From the records, return each line that has the word "BUFS" in it.

------------------------------------------------------------------------

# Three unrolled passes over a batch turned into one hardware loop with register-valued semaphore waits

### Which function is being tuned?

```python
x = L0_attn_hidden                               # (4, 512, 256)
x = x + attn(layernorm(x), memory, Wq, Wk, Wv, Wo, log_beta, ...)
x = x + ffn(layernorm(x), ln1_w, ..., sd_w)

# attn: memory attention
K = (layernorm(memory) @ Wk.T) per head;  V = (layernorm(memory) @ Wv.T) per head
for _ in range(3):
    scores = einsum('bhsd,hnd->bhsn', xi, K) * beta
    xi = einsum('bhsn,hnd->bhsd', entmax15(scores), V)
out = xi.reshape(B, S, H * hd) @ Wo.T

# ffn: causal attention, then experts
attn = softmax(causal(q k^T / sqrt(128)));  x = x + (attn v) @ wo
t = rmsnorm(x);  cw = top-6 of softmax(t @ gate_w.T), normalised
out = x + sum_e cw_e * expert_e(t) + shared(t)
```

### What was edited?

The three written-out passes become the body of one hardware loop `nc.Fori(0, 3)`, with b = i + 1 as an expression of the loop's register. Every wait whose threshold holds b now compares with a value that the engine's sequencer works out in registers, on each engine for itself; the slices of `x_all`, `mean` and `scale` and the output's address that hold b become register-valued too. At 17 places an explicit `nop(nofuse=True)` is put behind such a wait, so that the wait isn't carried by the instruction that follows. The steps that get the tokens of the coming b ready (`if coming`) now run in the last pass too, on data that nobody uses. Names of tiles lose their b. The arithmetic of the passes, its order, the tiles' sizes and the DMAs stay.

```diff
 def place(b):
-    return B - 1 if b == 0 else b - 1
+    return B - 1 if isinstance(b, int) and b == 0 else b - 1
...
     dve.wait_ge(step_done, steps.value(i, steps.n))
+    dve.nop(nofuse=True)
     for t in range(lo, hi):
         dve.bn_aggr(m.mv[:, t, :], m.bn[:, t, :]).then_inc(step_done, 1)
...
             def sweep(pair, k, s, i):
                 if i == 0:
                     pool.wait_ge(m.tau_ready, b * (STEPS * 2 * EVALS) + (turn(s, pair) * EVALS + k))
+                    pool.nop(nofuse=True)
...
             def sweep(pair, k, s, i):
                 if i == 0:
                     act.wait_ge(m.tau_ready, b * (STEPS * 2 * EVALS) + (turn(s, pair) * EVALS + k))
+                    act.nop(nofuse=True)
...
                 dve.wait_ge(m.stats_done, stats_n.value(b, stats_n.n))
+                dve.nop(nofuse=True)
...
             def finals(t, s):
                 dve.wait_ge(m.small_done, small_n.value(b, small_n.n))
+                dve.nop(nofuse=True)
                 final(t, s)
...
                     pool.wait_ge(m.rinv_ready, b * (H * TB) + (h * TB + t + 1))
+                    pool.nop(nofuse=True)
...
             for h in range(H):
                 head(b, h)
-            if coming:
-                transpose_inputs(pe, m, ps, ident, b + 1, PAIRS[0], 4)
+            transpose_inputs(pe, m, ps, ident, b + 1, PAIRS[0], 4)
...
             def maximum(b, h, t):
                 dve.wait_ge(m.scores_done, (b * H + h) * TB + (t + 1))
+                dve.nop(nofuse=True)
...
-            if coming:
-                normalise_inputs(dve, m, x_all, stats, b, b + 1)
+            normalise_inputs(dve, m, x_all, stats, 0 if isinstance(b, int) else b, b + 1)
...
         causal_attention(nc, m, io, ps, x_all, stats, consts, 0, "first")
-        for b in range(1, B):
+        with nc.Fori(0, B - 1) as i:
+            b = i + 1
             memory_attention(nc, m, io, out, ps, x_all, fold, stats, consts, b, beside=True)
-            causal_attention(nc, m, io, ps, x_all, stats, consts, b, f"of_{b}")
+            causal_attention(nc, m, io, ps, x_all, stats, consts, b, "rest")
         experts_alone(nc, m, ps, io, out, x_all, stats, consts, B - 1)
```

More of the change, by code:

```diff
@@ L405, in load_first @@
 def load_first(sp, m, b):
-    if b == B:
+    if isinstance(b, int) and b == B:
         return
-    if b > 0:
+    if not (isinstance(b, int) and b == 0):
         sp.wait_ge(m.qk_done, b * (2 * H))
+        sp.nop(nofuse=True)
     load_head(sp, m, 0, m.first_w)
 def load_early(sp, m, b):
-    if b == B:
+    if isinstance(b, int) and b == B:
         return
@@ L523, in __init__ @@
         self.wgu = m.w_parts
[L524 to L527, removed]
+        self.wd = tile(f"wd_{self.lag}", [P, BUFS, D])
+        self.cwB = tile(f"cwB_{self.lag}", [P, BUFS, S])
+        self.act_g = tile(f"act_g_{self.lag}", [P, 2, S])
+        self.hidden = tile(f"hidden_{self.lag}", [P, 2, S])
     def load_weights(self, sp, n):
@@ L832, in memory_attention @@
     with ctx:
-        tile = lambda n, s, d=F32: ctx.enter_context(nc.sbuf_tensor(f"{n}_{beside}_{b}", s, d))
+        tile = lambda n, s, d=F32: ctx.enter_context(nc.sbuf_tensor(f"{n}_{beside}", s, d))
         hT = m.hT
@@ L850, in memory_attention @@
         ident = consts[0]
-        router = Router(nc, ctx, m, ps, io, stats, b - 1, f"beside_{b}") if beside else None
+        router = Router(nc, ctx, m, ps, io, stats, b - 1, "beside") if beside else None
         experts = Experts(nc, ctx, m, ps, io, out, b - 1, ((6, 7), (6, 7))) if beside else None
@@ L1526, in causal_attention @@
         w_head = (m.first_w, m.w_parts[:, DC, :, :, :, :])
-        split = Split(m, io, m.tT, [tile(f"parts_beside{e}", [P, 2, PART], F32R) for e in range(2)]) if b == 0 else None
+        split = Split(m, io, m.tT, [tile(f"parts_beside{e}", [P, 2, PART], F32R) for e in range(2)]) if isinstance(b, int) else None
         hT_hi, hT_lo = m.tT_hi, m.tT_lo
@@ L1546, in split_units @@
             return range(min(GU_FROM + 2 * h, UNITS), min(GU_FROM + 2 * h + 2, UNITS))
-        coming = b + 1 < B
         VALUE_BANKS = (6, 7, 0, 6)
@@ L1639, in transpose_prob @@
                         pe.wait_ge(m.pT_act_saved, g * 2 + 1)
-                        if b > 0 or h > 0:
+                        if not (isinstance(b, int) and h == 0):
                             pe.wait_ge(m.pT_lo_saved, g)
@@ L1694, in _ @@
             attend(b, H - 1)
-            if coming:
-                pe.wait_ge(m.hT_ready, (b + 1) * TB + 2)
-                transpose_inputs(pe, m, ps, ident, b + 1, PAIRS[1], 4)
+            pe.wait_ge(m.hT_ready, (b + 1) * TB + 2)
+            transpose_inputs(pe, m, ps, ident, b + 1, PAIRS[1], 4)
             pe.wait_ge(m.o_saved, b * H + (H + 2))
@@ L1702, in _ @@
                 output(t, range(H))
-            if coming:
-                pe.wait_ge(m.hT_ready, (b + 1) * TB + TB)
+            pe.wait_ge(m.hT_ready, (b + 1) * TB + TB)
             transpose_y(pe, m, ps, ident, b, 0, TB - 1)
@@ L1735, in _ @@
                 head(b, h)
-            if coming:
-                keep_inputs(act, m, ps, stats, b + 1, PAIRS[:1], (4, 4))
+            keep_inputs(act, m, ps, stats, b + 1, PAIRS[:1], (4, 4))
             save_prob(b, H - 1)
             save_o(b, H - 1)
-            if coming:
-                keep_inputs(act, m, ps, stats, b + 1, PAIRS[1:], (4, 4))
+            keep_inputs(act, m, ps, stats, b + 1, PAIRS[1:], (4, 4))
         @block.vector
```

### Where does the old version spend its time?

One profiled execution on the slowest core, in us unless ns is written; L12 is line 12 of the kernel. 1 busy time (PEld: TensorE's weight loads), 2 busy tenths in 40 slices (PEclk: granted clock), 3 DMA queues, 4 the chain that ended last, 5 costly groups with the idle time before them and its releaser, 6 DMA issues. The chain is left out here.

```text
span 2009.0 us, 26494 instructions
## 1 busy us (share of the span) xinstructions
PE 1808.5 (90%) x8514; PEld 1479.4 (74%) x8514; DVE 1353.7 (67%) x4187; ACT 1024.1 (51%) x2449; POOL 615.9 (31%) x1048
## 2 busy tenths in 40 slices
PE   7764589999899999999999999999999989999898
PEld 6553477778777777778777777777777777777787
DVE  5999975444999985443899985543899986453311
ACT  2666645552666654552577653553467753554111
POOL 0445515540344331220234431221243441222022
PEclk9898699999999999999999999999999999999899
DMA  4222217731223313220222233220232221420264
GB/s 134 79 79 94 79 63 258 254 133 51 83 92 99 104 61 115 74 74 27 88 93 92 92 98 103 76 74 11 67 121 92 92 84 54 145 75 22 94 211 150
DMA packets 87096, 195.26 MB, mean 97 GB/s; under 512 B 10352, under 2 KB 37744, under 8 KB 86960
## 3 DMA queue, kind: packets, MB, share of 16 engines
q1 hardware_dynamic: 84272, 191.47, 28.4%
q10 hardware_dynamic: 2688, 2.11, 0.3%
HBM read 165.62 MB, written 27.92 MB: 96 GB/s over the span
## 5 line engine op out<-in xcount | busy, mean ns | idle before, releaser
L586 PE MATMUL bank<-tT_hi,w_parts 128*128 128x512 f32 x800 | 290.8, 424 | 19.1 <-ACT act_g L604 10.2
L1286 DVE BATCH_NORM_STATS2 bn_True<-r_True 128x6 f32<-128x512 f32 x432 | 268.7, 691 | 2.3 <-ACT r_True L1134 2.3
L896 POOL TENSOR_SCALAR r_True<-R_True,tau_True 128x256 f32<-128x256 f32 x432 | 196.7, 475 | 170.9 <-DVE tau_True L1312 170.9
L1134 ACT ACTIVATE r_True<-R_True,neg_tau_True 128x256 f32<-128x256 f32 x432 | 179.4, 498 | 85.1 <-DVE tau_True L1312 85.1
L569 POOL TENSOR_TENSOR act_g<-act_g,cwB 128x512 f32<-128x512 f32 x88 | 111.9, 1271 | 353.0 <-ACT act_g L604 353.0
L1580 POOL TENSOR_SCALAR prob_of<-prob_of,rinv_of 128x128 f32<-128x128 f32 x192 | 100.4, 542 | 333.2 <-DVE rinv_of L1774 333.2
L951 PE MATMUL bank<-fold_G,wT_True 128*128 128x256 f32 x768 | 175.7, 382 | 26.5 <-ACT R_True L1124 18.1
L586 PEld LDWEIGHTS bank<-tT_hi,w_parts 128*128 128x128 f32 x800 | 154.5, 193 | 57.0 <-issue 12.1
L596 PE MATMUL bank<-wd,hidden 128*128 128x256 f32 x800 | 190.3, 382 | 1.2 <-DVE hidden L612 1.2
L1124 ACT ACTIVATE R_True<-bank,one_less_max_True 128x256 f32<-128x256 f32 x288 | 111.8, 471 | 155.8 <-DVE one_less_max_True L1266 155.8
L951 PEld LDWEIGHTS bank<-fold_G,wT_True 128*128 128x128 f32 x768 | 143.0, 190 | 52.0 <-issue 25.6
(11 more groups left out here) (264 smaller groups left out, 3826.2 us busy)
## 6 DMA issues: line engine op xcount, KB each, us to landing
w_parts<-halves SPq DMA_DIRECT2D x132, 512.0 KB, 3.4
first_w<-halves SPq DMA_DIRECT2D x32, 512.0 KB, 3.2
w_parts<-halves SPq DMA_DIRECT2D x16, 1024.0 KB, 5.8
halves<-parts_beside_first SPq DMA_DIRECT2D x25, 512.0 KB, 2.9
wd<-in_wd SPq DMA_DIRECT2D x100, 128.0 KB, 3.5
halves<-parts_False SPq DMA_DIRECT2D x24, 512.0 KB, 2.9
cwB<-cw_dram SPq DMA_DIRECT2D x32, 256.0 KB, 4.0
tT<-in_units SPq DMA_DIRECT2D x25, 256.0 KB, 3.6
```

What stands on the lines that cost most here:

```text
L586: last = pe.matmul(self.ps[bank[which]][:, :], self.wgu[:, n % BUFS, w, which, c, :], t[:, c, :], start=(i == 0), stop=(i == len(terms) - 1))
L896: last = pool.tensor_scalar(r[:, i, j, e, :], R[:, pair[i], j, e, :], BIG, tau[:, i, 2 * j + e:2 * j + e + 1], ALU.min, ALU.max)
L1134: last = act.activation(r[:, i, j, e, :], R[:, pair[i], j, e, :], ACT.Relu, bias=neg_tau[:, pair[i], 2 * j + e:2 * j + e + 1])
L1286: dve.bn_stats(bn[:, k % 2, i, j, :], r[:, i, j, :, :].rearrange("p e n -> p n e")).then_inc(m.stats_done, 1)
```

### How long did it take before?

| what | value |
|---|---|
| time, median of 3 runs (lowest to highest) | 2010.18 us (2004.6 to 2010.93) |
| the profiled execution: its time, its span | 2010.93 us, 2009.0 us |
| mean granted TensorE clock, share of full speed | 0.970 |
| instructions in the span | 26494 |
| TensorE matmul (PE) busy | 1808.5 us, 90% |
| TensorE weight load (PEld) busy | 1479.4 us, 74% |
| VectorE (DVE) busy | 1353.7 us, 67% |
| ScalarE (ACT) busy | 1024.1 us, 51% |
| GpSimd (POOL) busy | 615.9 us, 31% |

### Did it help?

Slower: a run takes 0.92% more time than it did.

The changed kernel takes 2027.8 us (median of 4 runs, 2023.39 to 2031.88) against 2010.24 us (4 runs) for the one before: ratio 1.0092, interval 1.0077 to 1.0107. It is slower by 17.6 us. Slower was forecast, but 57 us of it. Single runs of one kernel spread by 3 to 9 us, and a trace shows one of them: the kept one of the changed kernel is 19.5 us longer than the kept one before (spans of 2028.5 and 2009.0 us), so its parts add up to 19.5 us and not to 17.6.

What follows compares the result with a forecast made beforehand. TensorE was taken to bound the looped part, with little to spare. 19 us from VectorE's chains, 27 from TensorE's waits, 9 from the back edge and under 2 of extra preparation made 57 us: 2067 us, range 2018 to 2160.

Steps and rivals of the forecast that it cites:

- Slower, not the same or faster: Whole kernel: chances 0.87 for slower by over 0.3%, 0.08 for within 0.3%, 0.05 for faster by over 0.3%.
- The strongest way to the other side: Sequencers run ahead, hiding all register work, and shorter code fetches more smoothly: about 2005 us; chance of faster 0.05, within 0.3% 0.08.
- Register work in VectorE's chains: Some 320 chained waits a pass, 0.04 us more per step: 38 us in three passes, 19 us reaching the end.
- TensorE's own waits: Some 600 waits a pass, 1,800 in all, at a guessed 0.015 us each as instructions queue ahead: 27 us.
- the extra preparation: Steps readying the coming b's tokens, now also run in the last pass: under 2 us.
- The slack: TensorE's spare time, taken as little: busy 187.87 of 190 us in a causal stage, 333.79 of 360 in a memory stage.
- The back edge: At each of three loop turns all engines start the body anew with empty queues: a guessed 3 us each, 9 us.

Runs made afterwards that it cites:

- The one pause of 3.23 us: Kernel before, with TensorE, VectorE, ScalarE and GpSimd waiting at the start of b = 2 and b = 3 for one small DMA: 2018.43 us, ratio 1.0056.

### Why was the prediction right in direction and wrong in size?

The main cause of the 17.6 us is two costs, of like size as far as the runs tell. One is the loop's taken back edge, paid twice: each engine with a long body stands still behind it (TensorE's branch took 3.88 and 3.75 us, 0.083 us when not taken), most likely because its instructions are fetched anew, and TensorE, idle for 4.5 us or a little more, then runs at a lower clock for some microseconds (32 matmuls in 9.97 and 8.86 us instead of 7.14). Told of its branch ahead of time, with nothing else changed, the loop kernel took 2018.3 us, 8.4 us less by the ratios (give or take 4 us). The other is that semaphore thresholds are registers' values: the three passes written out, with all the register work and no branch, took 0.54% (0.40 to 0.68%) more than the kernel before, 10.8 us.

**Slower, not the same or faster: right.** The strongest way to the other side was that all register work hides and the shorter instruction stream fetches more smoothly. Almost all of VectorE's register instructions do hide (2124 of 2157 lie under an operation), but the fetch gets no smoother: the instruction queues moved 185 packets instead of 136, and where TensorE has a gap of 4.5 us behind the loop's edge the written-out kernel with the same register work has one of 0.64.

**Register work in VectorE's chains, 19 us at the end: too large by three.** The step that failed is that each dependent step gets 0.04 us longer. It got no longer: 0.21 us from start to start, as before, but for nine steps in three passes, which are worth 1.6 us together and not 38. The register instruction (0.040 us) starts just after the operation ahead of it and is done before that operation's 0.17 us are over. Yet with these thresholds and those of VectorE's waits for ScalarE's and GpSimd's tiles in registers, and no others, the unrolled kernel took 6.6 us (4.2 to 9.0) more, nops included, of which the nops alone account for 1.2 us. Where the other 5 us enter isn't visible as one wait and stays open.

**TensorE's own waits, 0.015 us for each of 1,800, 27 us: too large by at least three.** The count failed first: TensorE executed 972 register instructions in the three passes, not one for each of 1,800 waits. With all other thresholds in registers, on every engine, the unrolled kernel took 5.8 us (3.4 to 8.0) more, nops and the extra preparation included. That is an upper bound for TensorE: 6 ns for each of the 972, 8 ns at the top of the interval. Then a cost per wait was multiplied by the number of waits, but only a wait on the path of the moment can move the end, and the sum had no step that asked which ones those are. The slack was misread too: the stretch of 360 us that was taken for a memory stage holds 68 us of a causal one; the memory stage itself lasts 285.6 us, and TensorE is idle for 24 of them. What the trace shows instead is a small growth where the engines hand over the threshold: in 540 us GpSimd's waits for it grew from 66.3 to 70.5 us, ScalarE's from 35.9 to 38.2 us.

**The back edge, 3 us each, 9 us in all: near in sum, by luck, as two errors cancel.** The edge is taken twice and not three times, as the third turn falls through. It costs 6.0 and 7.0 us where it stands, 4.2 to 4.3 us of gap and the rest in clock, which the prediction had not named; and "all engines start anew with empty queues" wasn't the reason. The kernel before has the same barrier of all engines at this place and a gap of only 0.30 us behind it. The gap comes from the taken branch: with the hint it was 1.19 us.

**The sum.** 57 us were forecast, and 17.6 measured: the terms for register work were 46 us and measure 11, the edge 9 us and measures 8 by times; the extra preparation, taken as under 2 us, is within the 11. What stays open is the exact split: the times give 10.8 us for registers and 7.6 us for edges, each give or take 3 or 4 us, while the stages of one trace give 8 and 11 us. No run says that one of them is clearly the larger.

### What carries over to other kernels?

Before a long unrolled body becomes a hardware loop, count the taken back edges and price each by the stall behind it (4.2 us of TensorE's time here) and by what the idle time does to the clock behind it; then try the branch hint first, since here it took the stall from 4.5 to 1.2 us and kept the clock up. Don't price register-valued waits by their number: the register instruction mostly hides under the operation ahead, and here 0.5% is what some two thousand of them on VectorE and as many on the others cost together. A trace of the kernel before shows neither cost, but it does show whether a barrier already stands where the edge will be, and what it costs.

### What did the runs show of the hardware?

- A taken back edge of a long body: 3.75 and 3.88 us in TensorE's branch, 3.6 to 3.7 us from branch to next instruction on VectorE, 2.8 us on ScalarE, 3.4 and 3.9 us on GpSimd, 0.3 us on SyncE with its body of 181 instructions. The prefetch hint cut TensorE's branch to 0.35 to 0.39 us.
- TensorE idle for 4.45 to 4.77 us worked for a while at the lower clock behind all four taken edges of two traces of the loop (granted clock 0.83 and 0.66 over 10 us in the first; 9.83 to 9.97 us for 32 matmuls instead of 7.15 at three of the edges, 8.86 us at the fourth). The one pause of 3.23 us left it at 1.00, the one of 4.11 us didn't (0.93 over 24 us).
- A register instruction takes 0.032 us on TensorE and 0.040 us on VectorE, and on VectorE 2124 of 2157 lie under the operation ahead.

------------------------------------------------------------------------

## [Expected answer]
+        self.wd = tile(f"wd_{self.lag}", [P, BUFS, D])
+        self.cwB = tile(f"cwB_{self.lag}", [P, BUFS, S])
L586: last = pe.matmul(self.ps[bank[which]][:, :], self.wgu[:, n % BUFS, w, which, c, :], t[:, c, :], start=(i == 0), stop=(i == len(terms) - 1))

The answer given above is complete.